The internet is usually so oversaturated with videos of an artist that it can be hard to navigate to their best videos; the magical moments actually worth preserving. Here's what I'd really love for you to see.

I've sprinkled in stories, info, links to educational material & sheet music, and it'll grow a lot over time, so check back occasionally!

Choose a Category

 

JAZZ / LATIN JAZZ

Here are the first two songs I've recorded with my band in Argentina, ALDEA.  

I'll be returning to record more music with them in the first half of 2021.

This is the musical project I'm most excited about this year.

 Go FULL SCREEN & HD, baby!

Solo Por Hoy is made of pure Love.  I wrote and produced it for my partner Angélica, fusing my musical voice with the folkloric sounds of her native Argentina. 

Joakin Galvan on guitar did an amazing job in his duo role, bringing the Jazz, Rock and Argentinian folkloric traditions together with ease and beauty. That's something that amazes me about this entire band -- how well they've absorbed and assimilated various genres into one cohesive sensibility worthy of its own sub-genre in "Latin Jazz".  

Chacarera del Expediente stands in sharp contrast from the other track. The theme here is not Love. This song speaks to economic and social injustice.  Joakin Galvan sings in the spirit of protest while Pampa Brass beefs up our ranks, joining a small army of percussionists. 

My musical aim was to explore the common ground between the Chacarera rhythm (which underlies both of these tracks) and Jazz vocabulary.  There's a lot to be said and learned on this subject. If you've enjoyed these two songs, please do read the article below. 

CLICK HERE to read about: 
How to Expand Your Musical Vocabulary
with the Rhythmic Language of the Chacarera 

You can also read & play along with me!
(Thanks to SoundSlice) 
Solo Por Hoy screenshot.png
 

These first two videos are complete songs from my latest album, "Live in Argentina" with the Horacio Burgos Trio

I love the vibe these musicians radiate.  This was our first concert as a quartet, and only our second time playing together at all.
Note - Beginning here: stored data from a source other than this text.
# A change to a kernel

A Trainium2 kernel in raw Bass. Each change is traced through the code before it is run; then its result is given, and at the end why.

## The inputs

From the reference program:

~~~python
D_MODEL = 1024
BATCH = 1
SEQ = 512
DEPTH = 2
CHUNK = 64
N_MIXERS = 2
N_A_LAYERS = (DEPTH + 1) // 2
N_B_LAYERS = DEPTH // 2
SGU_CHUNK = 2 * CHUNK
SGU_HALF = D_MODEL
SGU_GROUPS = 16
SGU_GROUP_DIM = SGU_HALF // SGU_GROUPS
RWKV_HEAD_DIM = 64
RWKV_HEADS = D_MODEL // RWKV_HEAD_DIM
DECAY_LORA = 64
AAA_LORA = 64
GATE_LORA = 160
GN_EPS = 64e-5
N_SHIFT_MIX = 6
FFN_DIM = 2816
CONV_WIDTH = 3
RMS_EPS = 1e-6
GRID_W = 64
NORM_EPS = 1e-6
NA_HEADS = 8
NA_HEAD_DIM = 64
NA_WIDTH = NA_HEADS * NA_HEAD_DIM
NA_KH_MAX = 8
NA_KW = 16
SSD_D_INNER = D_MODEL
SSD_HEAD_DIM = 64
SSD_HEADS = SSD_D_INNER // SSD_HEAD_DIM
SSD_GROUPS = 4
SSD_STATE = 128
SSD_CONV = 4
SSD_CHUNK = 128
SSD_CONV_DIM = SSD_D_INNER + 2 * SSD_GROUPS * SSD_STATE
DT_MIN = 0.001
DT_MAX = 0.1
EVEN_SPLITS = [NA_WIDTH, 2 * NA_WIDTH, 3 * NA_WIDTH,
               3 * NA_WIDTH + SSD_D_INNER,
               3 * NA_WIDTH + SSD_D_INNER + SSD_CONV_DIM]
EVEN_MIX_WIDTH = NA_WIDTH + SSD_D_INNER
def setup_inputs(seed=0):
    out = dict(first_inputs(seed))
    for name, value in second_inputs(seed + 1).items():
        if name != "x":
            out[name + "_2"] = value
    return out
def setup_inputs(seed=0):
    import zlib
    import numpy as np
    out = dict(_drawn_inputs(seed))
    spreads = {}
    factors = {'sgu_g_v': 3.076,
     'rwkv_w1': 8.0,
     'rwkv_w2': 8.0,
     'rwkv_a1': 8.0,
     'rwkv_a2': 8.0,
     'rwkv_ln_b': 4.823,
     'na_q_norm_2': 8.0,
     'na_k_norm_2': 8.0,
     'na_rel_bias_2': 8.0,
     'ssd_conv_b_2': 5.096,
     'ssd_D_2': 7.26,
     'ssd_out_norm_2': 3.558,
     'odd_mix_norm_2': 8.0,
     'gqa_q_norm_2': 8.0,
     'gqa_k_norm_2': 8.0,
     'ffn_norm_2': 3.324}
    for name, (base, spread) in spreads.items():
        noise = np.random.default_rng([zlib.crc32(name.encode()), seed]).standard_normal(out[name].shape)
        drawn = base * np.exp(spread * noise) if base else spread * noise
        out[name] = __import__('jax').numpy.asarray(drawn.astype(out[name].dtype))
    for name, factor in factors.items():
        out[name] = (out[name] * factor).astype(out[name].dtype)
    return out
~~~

Regarding the ensemble's overall sound, I was just a guest in their house.  But their sensitivity and reverence for being fully present made it so easy for me to explore the music feeling safe enough to be truly vulnerable and express some very raw feelings.  

This is from my first performance with Horacio and his Quintet. The audio/video quality isn't great, but you can hear the trumpet just fine. ;-) 

 

While I've certainly played in 6/8 or 12/8 a lot, this was my first time performing with Argentinians, who approach it differently.  Their Chacarera groove is felt more as a waltz, which can really change the nature of ones phrasing.  It certainly opened some interesting doors for me here, which is when I become enamored with the Chacarera.  We were just getting to know each other as musicians here, but I did manage to enter a pretty good flow-state and took some risks while exploring a less-familiar rhythmic approach. 
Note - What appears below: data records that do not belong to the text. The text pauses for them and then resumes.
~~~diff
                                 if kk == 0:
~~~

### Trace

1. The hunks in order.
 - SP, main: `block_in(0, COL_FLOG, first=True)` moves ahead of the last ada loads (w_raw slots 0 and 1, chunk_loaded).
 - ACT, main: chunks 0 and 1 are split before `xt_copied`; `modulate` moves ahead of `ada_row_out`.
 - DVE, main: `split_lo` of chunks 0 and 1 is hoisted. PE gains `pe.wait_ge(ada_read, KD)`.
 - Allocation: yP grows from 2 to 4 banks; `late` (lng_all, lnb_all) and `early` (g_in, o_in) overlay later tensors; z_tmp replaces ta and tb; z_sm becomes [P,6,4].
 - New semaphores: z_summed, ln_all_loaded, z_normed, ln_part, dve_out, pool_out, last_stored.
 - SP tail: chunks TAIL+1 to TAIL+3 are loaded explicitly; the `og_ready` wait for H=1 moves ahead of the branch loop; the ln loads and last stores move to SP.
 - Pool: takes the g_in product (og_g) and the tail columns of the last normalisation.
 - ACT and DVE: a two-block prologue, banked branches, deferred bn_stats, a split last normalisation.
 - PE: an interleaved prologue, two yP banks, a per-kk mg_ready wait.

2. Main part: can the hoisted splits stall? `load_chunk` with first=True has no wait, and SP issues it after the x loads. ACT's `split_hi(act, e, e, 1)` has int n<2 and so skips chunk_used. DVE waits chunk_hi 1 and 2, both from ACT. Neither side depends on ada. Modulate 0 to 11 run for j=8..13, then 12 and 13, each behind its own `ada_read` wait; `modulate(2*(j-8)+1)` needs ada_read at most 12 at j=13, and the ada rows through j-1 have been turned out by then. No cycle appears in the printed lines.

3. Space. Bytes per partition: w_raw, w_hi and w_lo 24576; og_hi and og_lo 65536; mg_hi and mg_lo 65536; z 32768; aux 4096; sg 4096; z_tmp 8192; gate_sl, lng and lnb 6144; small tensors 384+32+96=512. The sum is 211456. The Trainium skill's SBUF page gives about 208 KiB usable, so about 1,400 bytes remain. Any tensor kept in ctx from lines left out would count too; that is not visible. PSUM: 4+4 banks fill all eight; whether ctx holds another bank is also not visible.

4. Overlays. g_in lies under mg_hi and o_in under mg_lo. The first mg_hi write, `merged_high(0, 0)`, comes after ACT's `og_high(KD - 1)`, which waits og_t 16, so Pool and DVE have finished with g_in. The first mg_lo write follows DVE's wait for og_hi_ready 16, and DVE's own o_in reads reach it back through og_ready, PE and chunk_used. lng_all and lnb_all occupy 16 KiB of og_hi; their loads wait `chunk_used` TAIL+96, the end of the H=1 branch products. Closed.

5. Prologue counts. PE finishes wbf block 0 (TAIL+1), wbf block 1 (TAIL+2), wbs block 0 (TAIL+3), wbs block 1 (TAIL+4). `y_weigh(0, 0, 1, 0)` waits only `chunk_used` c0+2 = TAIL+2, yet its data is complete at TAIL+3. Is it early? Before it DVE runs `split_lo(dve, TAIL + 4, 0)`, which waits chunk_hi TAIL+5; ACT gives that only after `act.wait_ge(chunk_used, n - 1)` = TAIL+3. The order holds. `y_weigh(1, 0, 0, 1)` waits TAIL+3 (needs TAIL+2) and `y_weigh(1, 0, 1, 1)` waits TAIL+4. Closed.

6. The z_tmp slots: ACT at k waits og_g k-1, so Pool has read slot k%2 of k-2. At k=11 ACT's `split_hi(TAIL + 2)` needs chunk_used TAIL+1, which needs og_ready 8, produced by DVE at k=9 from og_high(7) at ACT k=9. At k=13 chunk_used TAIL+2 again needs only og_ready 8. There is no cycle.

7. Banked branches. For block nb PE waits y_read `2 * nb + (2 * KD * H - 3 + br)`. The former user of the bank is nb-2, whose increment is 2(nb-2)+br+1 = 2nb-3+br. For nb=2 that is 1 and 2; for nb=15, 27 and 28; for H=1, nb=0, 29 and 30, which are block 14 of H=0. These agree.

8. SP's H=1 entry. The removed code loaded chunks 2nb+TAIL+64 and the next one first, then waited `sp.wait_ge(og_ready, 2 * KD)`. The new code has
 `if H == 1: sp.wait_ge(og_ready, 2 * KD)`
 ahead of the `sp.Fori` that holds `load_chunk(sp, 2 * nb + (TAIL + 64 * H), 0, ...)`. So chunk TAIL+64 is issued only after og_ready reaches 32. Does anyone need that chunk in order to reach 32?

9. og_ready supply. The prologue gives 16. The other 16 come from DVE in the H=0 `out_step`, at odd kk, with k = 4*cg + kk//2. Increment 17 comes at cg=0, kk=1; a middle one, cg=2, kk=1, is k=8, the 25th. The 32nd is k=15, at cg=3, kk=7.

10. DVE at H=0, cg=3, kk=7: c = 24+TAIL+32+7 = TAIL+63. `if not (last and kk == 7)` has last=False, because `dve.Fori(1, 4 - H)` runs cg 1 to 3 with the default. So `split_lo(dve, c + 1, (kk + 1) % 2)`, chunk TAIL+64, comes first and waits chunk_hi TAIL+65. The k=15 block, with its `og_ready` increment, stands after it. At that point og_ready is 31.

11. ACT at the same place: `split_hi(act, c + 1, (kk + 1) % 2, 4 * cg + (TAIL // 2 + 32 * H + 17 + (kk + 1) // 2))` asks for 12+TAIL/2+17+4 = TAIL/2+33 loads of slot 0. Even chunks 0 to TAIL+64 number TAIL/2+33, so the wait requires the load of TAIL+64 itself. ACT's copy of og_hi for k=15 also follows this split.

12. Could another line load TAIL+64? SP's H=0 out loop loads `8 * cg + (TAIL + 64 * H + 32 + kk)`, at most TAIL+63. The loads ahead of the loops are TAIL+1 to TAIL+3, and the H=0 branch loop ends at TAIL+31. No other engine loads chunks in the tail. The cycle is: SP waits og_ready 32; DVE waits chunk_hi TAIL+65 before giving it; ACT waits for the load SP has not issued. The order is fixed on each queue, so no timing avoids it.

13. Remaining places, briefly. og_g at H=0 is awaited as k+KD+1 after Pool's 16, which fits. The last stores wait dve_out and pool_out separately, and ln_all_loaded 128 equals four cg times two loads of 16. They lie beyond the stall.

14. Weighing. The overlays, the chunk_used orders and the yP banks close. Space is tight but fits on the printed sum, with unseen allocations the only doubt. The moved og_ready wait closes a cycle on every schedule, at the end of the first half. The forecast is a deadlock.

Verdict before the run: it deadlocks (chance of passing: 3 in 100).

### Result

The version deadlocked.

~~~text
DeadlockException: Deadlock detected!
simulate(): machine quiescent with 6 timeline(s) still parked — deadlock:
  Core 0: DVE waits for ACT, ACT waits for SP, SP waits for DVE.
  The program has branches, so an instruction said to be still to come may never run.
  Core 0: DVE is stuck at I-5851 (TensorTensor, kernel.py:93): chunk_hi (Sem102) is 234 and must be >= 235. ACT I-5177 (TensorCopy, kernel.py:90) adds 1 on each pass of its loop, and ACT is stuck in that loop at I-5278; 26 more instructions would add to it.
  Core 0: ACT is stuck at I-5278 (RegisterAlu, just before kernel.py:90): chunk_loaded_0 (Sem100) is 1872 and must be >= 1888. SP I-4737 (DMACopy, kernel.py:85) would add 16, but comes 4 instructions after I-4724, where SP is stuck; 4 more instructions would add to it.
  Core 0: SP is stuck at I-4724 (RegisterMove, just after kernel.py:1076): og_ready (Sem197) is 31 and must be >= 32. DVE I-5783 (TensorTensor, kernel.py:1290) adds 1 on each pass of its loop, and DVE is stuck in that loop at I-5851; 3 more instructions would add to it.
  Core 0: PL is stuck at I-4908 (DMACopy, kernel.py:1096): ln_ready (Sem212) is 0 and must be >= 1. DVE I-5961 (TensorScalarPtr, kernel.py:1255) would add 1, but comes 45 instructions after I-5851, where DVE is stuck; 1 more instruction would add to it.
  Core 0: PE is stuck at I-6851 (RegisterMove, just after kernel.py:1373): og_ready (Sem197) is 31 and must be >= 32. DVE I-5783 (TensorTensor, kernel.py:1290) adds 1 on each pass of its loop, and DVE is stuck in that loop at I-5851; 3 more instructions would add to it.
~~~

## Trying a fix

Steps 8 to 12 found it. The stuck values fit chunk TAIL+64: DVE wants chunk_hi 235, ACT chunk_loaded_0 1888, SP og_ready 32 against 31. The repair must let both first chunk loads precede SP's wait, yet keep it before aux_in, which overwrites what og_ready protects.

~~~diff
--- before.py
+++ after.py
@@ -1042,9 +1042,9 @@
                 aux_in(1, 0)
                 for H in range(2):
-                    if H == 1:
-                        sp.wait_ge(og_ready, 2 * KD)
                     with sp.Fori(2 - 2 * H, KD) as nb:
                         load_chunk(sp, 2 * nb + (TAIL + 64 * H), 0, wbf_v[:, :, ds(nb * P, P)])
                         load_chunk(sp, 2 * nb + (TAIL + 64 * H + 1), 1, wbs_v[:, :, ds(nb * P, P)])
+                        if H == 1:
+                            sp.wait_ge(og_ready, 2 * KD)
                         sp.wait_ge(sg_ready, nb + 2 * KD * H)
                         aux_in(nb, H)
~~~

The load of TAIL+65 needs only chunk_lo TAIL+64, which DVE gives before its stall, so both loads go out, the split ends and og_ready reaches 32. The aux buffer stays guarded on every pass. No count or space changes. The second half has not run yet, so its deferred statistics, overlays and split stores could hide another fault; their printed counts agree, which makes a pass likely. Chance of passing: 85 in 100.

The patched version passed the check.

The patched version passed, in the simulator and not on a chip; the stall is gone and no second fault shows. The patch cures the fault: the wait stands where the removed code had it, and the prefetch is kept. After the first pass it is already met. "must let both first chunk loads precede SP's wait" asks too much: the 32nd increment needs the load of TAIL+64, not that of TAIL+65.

Also from my first performance with Horacio's Quintet. Same not-so-stellar audio/video quality, but it's good enough to convey this really special moment.  This is a duo w/piano written by Horacio, with generous fermatas between phrases that inspire fantastical journeys.

 

Mariano Velez (the pianist) and I had only met that day, and we played this without any premeditation; just one quick read-through.  It really speaks to Mariano's musicianship that this worked at all.  It's amusing and gratifying for me that amidst all the playfulness, we actually sounded like we had a plan. Nope, just wide-open ears.  I really love this performance.  Watch to the end or you'll really be missing out!

Here's one that's short & sweet. It's a Christmas song yes, but swinging pretty hard nonetheless, which isn't so easy when you're playing by yourself. Multi-tracking is a VERY good way to develop so many aspects of your playing.  It requires your utmost cleanliness, and asks you to make hundreds of clear choices and commit to them across all the parts.  Hopefully you've got something you can be proud of in the end. This Christmas Eve creation was an especially fun one!

Here are a few other highlights from various corners of the Jazz world

This video captures the essence of my experiences with Ashlin Parker in New Orleans. Playing with him really inspires me to reach. To me, this isn't a battle at all.  It's a very spirited dialogue between friends about some heavy sh*t.  I encourage you to try really hard to hear every note played by both of us, and how much continuity there is as we respond to each other.  It's always good to have someone (named Ashlin Parker) to talk to.  :-)  

A Child Is Born is a beautifully lyrical tune by Thad Jones, played here with my musical brother, Luca Dell'Anna on piano and Prinsens Musikkorps, a brass ensemble in Denmark.  There was a really beautiful energy to this concert, and this song in particular, so it gets to live on this page as the "Jazz-ballad-with-what-would-typically-be-a-Big-Band" entry. 

 

Large Brass Ensemble / Crossover

I grew up playing in drum corps and big bands, so there's a special place in my heart for large brass ensembles.  I really love composing, arranging, directing and performing with brass groups filled with heavy players.  

 

Here are some of the best opportunities I've had in recent history to hear my compositions & arrangements being played really well, starting with the CORNO Festival Brass Ensemble, in Zielona Gora, Poland -- one of my all-time favorite festivals! 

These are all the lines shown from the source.